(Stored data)
======

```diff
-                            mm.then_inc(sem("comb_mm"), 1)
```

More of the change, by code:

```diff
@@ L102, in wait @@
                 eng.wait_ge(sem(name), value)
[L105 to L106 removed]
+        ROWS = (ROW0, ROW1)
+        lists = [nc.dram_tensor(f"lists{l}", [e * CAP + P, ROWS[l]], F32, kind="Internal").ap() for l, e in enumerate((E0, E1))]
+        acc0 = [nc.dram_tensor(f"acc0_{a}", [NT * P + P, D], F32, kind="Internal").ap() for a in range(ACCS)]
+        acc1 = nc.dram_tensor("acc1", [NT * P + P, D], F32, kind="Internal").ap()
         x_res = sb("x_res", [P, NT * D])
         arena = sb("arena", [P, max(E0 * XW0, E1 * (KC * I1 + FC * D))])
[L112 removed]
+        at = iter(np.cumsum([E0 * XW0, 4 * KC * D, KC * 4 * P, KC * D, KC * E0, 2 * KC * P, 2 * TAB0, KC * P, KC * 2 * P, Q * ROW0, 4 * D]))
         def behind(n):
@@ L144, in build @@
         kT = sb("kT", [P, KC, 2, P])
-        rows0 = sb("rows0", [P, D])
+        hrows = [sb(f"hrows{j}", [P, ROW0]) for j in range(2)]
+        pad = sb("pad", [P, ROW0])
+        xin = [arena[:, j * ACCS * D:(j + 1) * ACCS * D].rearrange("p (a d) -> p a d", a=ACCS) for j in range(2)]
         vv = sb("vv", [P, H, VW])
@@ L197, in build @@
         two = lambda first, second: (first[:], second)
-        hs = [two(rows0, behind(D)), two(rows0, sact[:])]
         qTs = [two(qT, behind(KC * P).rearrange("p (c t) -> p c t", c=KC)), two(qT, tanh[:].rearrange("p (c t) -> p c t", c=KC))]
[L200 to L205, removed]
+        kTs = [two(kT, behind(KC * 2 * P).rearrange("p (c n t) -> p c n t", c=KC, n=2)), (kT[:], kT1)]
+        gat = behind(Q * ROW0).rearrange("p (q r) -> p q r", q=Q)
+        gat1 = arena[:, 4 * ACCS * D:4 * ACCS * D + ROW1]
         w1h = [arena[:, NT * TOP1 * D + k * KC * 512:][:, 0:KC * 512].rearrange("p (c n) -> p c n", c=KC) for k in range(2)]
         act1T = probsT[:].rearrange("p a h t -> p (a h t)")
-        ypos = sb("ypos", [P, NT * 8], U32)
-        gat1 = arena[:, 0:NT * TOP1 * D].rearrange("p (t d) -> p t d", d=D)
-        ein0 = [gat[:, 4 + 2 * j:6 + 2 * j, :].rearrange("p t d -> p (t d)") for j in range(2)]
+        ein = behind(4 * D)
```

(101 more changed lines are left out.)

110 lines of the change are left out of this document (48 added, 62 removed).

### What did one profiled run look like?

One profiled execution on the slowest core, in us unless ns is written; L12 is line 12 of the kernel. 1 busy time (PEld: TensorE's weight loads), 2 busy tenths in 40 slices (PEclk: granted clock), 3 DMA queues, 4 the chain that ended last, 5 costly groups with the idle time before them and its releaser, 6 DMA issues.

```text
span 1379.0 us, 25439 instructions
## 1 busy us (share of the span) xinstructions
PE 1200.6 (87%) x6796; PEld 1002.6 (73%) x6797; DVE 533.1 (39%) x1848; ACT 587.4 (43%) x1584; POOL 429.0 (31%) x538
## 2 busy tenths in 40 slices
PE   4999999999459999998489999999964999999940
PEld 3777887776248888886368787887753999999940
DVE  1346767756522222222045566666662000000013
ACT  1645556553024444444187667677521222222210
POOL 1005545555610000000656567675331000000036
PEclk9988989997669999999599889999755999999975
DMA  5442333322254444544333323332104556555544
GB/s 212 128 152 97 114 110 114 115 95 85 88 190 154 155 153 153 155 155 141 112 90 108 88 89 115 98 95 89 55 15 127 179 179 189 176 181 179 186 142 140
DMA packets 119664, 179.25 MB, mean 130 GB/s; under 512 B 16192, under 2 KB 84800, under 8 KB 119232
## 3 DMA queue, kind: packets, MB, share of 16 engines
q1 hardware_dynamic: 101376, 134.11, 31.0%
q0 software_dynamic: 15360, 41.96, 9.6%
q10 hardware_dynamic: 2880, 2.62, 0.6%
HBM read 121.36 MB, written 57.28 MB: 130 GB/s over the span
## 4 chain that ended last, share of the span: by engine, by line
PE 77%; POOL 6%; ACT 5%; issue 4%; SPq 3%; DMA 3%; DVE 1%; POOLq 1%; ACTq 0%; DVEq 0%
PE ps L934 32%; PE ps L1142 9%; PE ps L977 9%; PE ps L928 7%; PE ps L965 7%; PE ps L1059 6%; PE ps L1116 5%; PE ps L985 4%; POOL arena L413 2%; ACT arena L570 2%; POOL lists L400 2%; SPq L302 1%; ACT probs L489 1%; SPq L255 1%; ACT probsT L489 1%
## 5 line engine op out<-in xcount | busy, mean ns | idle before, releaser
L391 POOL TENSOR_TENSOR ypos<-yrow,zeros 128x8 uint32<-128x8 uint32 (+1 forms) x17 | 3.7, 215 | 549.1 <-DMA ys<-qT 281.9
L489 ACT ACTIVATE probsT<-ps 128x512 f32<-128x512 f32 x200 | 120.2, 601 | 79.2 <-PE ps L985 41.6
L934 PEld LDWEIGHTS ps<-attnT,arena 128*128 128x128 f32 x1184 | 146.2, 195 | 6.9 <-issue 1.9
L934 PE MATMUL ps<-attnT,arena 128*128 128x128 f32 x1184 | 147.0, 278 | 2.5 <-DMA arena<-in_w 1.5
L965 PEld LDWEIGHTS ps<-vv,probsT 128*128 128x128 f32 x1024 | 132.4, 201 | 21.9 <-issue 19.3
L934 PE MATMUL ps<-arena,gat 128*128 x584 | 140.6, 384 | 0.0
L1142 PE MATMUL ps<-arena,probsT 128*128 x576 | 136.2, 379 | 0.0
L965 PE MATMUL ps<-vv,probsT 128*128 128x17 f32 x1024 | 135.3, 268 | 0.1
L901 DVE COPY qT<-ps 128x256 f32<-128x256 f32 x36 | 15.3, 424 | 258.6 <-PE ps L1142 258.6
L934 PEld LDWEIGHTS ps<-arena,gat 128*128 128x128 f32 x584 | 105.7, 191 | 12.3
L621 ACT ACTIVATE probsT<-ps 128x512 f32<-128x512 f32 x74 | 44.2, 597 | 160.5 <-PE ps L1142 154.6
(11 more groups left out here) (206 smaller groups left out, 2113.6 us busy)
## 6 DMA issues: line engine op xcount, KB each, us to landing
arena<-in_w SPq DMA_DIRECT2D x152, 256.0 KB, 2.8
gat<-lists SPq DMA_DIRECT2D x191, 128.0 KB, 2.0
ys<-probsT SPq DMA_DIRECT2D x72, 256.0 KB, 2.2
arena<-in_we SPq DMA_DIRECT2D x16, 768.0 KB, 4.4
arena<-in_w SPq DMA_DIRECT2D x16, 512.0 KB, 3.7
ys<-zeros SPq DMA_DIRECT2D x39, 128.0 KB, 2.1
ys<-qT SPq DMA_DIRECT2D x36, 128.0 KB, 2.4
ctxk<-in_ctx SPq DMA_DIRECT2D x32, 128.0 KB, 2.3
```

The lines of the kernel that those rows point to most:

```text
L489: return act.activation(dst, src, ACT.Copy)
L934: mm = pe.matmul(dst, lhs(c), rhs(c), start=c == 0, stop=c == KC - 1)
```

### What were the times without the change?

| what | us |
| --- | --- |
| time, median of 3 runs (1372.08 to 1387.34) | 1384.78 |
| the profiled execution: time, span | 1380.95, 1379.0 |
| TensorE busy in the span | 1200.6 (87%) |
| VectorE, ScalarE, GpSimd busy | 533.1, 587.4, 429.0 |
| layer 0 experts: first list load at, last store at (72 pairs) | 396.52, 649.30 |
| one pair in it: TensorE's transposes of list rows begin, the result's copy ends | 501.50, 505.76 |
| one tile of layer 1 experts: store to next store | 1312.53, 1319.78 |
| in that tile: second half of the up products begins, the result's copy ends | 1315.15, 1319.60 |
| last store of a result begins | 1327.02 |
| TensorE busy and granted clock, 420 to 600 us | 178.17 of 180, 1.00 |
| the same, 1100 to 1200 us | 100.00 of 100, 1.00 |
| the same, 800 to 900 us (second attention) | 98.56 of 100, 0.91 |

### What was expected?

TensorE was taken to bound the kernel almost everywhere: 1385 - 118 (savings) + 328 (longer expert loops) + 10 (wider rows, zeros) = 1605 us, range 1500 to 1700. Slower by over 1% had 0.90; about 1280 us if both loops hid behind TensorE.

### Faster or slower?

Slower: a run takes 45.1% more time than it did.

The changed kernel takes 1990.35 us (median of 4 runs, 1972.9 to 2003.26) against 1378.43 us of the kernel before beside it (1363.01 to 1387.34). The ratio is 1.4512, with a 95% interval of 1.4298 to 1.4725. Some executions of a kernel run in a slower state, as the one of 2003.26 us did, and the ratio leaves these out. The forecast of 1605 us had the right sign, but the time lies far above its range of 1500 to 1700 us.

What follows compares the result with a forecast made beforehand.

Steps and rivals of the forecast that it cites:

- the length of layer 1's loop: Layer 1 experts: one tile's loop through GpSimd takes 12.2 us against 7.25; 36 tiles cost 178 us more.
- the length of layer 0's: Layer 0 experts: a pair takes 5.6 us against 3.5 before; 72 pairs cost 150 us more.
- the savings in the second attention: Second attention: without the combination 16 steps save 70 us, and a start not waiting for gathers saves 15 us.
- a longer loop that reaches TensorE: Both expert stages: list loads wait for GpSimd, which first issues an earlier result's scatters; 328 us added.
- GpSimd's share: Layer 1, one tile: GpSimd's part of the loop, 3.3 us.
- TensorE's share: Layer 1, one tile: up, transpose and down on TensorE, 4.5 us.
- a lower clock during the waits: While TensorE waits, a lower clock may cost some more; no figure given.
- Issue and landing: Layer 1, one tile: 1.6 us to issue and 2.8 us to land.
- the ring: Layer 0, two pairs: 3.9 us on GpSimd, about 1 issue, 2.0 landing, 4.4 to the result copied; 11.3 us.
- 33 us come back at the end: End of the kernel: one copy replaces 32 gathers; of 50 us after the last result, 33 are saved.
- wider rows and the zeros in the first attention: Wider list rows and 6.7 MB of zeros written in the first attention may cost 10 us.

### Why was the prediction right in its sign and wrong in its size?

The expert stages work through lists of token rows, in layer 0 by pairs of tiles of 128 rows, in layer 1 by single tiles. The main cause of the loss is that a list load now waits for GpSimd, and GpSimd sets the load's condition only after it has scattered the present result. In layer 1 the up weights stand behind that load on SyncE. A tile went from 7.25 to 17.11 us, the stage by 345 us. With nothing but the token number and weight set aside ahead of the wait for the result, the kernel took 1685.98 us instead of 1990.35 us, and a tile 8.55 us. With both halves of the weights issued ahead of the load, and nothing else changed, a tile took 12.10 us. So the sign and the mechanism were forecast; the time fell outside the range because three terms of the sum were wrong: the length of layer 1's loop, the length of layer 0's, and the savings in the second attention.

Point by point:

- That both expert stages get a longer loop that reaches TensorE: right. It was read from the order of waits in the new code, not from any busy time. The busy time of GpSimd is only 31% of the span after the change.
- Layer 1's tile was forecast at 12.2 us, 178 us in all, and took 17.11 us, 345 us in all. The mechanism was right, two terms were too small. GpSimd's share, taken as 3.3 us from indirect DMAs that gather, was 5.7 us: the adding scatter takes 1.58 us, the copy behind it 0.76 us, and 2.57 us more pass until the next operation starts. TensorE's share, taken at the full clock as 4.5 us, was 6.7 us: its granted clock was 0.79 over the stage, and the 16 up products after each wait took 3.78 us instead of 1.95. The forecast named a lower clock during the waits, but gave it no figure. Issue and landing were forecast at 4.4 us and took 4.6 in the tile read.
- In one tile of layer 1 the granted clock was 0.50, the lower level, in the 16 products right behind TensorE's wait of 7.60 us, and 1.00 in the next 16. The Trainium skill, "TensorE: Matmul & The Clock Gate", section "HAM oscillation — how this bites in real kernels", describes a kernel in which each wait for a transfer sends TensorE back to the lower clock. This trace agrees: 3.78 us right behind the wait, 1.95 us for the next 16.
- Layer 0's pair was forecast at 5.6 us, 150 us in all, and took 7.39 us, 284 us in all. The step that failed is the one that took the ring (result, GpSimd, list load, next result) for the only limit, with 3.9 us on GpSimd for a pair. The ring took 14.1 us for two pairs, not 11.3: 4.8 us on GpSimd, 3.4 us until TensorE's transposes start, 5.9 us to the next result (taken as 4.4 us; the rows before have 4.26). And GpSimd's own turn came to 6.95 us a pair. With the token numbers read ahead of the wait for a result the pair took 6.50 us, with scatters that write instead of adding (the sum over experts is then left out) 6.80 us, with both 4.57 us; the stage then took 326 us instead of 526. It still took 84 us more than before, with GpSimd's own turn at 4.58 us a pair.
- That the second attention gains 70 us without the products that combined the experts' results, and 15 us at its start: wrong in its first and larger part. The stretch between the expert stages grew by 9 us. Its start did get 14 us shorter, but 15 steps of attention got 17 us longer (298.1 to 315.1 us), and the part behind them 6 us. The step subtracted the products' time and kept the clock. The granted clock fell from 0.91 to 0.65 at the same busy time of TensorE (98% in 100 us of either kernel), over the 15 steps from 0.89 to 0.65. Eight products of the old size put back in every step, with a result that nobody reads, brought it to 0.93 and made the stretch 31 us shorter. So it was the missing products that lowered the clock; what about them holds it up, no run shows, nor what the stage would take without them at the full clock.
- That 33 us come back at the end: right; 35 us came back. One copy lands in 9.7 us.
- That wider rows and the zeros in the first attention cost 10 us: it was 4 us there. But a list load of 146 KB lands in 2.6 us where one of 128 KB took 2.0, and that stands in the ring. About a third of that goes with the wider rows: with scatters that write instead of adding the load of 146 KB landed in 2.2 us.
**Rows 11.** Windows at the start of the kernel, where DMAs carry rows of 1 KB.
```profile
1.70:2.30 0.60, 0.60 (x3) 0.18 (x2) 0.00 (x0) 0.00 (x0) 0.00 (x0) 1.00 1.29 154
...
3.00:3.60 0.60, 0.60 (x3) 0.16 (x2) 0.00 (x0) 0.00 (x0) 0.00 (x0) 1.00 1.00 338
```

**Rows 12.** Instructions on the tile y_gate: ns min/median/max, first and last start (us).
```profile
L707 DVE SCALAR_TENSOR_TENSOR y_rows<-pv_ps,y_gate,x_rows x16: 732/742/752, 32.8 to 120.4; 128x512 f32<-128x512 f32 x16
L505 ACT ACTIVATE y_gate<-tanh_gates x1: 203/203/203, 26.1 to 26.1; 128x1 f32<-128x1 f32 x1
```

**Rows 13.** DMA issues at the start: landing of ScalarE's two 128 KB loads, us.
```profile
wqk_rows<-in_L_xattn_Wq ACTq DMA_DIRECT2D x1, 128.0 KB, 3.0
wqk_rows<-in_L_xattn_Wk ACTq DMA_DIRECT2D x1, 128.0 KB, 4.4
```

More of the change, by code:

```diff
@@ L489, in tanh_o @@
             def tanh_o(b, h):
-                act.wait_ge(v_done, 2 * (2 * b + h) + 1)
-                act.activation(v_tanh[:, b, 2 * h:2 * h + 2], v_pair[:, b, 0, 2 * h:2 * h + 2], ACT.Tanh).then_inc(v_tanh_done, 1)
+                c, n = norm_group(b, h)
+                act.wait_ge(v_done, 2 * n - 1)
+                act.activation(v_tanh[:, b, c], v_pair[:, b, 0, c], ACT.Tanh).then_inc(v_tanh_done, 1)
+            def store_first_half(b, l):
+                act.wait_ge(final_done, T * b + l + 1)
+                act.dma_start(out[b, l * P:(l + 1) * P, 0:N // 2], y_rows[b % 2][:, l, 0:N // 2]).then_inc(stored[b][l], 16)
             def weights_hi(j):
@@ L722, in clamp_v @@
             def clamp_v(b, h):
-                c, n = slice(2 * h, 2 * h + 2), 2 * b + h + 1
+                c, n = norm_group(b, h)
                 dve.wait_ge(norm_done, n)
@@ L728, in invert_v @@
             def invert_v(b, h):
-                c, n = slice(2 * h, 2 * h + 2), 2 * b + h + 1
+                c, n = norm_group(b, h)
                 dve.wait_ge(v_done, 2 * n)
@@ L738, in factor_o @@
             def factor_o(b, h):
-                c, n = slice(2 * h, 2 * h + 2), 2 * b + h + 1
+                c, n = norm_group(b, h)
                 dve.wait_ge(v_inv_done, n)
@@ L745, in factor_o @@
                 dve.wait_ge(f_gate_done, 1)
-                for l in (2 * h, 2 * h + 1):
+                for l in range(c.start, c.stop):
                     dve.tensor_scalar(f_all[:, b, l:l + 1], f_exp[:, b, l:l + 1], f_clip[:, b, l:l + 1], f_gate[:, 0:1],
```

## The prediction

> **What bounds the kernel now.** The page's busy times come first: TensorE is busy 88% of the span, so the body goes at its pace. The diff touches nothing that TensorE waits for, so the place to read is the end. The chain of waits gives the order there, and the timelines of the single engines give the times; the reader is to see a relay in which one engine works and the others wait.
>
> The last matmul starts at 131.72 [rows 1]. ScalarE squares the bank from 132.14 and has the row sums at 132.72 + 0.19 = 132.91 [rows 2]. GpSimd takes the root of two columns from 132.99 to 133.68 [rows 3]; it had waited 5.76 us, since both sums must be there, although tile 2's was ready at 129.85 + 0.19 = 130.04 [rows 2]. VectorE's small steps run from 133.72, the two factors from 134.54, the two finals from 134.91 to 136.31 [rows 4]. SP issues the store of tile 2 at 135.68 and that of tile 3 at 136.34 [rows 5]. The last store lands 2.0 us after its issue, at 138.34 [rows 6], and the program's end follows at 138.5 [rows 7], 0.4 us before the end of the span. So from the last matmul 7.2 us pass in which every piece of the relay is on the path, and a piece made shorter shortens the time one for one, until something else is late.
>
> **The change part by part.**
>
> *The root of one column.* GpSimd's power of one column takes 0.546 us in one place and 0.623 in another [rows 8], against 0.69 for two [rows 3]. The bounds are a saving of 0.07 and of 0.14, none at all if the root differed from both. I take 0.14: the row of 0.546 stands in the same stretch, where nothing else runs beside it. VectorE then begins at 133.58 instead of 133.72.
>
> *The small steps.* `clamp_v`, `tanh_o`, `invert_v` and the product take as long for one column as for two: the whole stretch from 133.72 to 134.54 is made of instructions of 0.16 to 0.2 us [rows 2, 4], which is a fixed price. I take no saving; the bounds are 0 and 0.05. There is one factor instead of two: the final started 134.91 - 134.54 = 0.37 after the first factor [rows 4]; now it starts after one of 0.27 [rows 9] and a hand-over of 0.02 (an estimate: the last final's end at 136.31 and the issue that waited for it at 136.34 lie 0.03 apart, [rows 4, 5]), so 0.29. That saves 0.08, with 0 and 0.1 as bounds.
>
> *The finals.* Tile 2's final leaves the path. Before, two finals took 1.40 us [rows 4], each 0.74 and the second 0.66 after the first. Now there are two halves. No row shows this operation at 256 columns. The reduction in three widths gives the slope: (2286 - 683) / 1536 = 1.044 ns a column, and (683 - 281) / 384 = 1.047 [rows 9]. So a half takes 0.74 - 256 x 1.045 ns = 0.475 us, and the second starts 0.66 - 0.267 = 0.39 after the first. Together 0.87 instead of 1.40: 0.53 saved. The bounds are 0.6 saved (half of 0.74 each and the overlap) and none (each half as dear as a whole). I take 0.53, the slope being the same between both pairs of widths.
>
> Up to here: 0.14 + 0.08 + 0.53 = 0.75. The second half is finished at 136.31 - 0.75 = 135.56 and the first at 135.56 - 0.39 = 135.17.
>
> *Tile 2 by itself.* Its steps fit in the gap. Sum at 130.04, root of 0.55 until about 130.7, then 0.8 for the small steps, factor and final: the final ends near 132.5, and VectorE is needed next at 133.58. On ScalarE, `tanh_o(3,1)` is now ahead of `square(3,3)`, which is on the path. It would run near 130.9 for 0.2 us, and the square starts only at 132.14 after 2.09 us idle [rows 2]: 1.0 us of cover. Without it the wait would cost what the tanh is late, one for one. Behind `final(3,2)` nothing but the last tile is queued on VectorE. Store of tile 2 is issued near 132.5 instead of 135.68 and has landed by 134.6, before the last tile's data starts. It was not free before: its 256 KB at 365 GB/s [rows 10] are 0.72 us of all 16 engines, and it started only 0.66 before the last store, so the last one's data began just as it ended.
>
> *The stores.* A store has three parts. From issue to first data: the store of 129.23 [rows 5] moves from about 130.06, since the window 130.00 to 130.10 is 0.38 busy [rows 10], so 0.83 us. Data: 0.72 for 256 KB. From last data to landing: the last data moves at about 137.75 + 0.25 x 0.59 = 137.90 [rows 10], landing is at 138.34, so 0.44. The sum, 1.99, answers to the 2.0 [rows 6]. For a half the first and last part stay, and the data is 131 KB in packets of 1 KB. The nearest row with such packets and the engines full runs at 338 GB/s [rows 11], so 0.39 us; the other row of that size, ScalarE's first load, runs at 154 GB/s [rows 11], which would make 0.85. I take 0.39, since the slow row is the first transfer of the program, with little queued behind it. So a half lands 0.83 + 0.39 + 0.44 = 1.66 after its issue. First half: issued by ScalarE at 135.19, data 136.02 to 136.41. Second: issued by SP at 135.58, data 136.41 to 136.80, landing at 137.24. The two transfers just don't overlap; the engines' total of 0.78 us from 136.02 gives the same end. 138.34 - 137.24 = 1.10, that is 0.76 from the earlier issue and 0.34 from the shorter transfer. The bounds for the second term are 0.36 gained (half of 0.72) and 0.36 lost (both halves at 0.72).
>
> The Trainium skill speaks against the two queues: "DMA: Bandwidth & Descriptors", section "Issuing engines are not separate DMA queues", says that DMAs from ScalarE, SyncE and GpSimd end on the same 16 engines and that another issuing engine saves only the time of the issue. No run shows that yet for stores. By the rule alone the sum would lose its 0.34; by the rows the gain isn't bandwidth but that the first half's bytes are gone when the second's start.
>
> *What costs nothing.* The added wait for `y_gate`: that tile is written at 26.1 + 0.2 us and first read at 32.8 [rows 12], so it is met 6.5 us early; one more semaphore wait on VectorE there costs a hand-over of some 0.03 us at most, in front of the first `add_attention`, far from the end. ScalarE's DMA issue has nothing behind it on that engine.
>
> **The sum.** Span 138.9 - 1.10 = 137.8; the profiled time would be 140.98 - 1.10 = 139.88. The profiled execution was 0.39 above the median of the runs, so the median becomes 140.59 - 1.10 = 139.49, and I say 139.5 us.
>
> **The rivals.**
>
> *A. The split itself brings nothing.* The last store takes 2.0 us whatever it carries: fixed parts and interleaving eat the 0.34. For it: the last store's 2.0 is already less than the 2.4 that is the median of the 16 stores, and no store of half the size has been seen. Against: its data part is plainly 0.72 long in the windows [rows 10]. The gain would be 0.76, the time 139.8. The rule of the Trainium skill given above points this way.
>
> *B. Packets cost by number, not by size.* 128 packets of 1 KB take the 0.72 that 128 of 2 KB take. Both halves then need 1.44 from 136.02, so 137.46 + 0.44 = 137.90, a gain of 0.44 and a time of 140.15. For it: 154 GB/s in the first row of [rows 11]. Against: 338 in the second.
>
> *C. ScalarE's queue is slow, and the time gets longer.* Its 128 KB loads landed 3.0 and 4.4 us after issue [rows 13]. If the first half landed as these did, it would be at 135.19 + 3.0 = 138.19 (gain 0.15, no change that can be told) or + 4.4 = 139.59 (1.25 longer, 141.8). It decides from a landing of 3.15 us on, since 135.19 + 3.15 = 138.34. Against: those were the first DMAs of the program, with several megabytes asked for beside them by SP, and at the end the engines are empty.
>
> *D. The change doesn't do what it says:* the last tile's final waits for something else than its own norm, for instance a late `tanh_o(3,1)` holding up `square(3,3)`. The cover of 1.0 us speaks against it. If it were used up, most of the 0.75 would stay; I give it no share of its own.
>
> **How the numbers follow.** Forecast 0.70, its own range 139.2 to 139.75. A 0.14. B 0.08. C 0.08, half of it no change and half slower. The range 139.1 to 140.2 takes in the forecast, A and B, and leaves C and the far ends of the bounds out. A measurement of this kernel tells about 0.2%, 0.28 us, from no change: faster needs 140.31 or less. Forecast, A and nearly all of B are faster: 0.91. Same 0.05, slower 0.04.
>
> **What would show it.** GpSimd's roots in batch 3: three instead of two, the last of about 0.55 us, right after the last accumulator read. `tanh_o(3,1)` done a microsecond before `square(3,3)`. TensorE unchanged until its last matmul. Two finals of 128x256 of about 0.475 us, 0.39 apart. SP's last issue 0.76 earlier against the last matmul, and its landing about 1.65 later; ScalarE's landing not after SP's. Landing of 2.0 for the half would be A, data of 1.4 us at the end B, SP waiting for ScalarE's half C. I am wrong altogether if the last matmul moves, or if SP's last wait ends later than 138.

======

# Assignment
Which of the lines above include the string "rearrange"? Pick them out and copy them.

# Expected answer
+        xin = [arena[:, j * ACCS * D:(j + 1) * ACCS * D].rearrange("p (a d) -> p a d", a=ACCS) for j in range(2)]
         qTs = [two(qT, behind(KC * P).rearrange("p (c t) -> p c t", c=KC)), two(qT, tanh[:].rearrange("p (c t) -> p c t", c=KC))]
+        kTs = [two(kT, behind(KC * 2 * P).rearrange("p (c n t) -> p c n t", c=KC, n=2)), (kT[:], kT1)]
+        gat = behind(Q * ROW0).rearrange("p (q r) -> p q r", q=Q)
         w1h = [arena[:, NT * TOP1 * D + k * KC * 512:][:, 0:KC * 512].rearrange("p (c n) -> p c n", c=KC) for k in range(2)]
         act1T = probsT[:].rearrange("p a h t -> p (a h t)")
-        gat1 = arena[:, 0:NT * TOP1 * D].rearrange("p (t d) -> p t d", d=D)
-        ein0 = [gat[:, 4 + 2 * j:6 + 2 * j, :].rearrange("p t d -> p (t d)") for j in range(2)]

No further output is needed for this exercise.